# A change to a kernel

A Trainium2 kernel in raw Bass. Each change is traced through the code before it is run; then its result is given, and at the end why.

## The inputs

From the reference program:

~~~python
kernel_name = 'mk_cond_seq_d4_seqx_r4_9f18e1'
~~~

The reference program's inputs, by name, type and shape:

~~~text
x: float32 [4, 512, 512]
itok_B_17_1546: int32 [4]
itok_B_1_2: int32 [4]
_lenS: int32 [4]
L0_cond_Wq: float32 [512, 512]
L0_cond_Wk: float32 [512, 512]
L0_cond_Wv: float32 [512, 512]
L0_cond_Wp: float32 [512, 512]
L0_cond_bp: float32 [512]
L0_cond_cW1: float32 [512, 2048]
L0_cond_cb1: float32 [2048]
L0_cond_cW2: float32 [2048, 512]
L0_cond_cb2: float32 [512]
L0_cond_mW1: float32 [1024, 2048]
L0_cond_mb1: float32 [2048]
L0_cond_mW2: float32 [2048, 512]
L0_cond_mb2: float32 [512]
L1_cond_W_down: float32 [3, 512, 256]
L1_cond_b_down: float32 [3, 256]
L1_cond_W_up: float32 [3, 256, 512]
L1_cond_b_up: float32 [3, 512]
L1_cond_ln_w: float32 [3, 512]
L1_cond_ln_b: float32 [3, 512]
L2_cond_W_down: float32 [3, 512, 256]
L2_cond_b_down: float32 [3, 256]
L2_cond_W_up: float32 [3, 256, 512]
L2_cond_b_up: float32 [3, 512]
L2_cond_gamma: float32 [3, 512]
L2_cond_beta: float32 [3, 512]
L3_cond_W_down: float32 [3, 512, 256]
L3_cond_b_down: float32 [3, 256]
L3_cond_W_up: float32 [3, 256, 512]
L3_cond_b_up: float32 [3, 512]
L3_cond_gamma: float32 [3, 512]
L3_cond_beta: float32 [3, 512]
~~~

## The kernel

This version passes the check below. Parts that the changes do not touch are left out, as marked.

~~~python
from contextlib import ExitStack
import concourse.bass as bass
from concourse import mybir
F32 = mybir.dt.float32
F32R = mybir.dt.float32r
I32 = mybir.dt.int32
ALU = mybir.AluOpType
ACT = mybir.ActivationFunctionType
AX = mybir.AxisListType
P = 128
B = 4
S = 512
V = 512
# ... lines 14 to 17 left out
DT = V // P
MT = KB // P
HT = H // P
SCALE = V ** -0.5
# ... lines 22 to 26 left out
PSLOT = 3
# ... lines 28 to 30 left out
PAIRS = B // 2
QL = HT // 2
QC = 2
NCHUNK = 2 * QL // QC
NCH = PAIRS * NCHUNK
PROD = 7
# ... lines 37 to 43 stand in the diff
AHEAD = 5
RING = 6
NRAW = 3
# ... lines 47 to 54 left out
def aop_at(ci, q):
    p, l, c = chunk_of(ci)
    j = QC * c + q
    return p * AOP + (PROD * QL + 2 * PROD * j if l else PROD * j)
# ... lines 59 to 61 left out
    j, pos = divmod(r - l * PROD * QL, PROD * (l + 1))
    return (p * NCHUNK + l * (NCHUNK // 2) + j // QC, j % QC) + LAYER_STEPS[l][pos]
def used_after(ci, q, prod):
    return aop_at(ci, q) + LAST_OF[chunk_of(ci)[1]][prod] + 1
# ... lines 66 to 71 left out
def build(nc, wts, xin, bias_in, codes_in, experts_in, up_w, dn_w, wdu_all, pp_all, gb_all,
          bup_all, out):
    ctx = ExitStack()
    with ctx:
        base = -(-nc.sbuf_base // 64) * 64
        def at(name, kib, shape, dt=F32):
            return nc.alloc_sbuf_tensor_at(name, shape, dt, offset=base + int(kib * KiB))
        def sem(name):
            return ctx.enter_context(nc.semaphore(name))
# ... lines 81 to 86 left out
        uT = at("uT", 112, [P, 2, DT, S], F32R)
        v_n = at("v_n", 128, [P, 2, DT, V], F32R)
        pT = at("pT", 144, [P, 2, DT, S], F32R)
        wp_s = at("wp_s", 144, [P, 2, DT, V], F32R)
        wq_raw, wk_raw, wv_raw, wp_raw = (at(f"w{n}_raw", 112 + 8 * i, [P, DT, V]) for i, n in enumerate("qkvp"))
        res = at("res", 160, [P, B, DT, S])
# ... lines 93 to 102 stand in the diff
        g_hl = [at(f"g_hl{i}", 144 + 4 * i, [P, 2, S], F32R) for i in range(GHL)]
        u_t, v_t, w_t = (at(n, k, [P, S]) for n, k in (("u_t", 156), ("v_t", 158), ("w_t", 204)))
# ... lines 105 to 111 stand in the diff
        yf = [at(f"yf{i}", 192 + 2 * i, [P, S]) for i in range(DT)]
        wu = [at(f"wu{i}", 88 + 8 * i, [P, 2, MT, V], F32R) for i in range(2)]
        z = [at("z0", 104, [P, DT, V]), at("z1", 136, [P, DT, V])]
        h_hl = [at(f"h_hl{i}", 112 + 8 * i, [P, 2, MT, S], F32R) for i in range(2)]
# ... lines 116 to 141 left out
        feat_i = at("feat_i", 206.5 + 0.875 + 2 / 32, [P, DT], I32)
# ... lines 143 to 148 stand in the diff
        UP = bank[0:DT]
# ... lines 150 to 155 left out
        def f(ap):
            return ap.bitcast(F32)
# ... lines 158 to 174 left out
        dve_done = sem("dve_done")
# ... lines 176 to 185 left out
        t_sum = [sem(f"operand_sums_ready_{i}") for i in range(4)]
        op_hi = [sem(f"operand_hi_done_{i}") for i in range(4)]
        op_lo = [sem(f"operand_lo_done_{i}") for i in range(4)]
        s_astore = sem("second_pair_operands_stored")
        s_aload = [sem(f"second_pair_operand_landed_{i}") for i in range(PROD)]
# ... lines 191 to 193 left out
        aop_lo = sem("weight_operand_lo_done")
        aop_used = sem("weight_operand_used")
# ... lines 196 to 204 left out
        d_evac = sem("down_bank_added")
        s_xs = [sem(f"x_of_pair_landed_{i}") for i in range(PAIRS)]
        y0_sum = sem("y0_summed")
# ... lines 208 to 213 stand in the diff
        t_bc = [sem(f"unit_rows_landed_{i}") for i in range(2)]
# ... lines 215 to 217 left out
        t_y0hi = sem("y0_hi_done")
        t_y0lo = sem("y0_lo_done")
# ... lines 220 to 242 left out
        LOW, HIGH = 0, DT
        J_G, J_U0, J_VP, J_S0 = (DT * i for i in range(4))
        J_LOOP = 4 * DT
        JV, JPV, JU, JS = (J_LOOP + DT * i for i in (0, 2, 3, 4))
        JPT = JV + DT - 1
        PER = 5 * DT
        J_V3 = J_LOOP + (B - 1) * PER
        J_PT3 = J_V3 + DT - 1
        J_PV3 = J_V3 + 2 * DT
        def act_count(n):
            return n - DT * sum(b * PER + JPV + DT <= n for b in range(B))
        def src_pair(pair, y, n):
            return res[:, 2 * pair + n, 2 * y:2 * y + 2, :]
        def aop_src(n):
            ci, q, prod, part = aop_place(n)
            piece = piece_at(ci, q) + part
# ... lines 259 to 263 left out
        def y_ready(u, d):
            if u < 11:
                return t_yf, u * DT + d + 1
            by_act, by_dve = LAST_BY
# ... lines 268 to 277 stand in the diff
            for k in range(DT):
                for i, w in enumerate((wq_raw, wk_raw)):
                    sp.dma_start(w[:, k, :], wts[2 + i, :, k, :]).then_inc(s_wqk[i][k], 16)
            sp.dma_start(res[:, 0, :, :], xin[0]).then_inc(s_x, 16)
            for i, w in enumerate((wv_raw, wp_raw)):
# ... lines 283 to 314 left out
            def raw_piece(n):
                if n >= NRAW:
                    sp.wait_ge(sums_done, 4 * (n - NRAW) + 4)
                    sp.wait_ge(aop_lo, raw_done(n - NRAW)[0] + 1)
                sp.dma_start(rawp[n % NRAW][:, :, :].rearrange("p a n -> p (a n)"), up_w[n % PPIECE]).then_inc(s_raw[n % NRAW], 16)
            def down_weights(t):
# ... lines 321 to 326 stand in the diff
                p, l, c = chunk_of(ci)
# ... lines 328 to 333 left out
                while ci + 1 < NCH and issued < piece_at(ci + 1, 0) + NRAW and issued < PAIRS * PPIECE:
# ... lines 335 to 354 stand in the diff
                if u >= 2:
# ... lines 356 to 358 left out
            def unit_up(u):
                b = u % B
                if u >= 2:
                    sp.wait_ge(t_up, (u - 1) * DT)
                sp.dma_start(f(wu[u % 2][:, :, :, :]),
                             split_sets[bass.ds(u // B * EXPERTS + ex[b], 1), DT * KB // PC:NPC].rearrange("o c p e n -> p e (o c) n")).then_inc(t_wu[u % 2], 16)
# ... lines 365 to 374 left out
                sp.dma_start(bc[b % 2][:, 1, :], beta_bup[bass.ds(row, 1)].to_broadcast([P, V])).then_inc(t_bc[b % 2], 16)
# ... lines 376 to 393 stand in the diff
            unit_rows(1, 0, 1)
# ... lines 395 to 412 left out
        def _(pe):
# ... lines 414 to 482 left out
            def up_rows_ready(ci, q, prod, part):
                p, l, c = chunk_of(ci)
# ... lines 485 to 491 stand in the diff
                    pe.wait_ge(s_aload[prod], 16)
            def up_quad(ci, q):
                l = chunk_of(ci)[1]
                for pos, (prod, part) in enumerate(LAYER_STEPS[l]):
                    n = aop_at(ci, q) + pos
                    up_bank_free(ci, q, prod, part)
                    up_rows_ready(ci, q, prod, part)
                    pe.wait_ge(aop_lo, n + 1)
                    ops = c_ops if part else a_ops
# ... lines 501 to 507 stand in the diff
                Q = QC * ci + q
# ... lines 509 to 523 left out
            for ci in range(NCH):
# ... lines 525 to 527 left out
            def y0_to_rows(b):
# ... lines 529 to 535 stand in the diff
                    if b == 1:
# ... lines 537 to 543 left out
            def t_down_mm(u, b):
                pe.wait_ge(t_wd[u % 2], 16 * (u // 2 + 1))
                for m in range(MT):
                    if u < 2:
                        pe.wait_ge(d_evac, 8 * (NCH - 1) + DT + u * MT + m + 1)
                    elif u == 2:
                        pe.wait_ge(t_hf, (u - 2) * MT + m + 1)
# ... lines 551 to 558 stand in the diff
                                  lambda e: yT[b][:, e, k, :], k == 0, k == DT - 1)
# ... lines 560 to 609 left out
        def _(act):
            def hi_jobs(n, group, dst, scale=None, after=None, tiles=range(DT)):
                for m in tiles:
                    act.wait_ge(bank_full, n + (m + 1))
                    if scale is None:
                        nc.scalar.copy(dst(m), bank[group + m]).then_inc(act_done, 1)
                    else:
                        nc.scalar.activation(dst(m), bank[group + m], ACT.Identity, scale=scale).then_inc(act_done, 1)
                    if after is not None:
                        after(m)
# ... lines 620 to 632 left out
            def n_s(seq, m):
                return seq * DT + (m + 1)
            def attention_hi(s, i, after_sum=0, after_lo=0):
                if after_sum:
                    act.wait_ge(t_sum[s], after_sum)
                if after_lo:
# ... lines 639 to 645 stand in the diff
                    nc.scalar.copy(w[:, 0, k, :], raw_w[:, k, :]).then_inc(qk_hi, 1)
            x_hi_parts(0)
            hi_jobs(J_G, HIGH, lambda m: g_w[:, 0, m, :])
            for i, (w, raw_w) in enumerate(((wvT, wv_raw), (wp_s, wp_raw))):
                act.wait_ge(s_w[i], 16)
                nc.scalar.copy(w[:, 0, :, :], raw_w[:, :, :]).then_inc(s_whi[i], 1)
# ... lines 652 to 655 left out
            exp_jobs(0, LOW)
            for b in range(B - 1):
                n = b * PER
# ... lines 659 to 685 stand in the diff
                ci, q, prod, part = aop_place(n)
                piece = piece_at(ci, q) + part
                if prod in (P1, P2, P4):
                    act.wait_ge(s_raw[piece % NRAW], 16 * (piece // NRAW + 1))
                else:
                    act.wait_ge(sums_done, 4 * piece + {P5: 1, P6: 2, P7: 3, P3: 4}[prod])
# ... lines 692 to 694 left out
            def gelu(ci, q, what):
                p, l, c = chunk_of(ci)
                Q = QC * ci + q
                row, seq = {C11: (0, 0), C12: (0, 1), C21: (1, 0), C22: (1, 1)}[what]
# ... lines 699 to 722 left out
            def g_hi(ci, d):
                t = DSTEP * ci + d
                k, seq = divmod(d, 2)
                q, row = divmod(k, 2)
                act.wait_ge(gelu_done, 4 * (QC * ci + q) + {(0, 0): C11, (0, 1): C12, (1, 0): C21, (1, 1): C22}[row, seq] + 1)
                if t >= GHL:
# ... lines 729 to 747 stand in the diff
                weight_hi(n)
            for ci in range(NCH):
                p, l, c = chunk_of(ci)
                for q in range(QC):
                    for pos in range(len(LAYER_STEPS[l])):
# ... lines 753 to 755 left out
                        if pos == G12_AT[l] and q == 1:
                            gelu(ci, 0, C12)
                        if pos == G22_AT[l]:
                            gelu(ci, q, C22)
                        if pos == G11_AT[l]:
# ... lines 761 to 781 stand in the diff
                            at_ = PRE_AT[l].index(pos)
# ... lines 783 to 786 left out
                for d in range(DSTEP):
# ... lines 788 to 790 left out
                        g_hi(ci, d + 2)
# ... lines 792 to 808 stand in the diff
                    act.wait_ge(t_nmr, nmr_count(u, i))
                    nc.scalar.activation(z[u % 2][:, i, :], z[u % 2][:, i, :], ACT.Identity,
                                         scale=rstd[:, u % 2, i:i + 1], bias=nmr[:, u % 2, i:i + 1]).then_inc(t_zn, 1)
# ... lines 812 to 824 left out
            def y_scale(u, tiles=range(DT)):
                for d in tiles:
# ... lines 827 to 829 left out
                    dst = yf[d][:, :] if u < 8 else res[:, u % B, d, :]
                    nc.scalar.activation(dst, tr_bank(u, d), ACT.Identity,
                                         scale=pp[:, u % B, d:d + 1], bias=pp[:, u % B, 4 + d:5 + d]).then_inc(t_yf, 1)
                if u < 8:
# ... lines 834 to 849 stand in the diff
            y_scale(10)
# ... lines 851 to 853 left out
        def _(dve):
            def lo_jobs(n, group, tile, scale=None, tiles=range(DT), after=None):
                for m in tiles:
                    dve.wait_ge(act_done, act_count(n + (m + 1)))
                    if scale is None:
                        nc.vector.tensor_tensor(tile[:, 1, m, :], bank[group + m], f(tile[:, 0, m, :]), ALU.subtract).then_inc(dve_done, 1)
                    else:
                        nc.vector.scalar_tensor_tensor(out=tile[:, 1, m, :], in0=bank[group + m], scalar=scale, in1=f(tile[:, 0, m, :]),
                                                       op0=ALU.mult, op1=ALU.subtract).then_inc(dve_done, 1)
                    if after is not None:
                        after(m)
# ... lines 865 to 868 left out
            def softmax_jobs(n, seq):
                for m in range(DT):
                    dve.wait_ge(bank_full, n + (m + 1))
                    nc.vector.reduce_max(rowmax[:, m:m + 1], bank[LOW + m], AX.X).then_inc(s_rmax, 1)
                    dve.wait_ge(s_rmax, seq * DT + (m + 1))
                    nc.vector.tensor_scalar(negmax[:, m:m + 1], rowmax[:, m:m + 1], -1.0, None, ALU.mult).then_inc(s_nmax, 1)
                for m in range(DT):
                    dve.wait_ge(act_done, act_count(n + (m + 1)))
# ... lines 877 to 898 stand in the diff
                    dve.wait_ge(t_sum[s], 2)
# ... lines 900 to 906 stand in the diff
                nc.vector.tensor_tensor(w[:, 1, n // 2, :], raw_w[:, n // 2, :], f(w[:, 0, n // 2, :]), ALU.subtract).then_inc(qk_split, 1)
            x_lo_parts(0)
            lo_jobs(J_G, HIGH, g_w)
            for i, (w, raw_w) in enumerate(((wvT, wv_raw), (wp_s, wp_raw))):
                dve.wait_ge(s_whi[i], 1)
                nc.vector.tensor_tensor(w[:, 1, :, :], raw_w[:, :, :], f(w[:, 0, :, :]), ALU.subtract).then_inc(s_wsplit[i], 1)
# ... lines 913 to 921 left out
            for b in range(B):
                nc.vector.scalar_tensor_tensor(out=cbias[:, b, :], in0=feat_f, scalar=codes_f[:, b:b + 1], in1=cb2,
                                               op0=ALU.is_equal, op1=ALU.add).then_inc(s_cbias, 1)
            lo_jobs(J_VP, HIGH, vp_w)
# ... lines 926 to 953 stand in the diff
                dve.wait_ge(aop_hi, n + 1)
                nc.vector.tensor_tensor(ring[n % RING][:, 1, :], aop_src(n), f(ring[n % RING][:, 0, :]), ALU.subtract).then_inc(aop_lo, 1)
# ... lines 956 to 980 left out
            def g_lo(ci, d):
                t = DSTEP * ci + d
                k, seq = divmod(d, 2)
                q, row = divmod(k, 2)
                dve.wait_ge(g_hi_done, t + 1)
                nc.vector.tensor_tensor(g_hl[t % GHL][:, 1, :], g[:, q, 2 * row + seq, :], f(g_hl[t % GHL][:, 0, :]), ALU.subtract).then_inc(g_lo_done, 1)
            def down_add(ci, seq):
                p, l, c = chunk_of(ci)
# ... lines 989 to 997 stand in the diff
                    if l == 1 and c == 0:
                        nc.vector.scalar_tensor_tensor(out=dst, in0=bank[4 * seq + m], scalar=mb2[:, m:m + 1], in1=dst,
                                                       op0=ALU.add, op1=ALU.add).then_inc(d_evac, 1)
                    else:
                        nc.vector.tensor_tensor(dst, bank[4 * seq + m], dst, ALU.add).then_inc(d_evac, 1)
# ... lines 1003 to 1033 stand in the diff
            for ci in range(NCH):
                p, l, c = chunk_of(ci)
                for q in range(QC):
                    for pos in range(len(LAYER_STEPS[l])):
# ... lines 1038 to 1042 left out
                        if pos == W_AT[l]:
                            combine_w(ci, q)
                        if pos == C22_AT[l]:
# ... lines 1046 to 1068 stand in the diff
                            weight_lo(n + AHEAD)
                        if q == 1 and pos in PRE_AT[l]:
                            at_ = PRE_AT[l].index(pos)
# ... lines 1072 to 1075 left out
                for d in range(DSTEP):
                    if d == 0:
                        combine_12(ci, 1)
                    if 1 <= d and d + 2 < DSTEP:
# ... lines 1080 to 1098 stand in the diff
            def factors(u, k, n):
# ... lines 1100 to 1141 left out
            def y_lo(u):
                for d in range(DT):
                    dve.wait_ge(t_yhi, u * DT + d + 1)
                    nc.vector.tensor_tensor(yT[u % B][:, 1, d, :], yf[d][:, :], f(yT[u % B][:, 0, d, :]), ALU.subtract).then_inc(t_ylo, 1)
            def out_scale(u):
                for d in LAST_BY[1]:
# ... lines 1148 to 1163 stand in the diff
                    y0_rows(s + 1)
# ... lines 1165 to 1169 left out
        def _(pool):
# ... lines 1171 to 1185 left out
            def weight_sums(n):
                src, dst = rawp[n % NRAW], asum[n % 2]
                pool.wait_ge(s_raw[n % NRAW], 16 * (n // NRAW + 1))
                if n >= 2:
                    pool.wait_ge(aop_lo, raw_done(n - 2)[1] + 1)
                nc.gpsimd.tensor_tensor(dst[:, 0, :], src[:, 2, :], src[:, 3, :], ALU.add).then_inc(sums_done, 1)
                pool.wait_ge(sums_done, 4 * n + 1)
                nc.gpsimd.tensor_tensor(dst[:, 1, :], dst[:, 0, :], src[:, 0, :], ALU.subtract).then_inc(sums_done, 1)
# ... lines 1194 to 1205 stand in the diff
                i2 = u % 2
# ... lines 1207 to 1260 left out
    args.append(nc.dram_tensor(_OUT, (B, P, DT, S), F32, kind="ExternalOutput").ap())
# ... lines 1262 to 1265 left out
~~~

* * *

## What you will do
Beginning at the line above with "L1_cond_b_up: float32 [3, 512]" and finishing at the line with "L2_cond_gamma: float32 [3, 512]", return each line exactly and return nothing else.

## Your solution
L1_cond_b_up: float32 [3, 512]
L1_cond_ln_w: float32 [3, 512]
L1_cond_ln_b: float32 [3, 512]
L2_cond_W_down: float32 [3, 512, 256]
L2_cond_b_down: float32 [3, 256]
L2_cond_W_up: float32 [3, 256, 512]
L2_cond_b_up: float32 [3, 512]
L2_cond_gamma: float32 [3, 512]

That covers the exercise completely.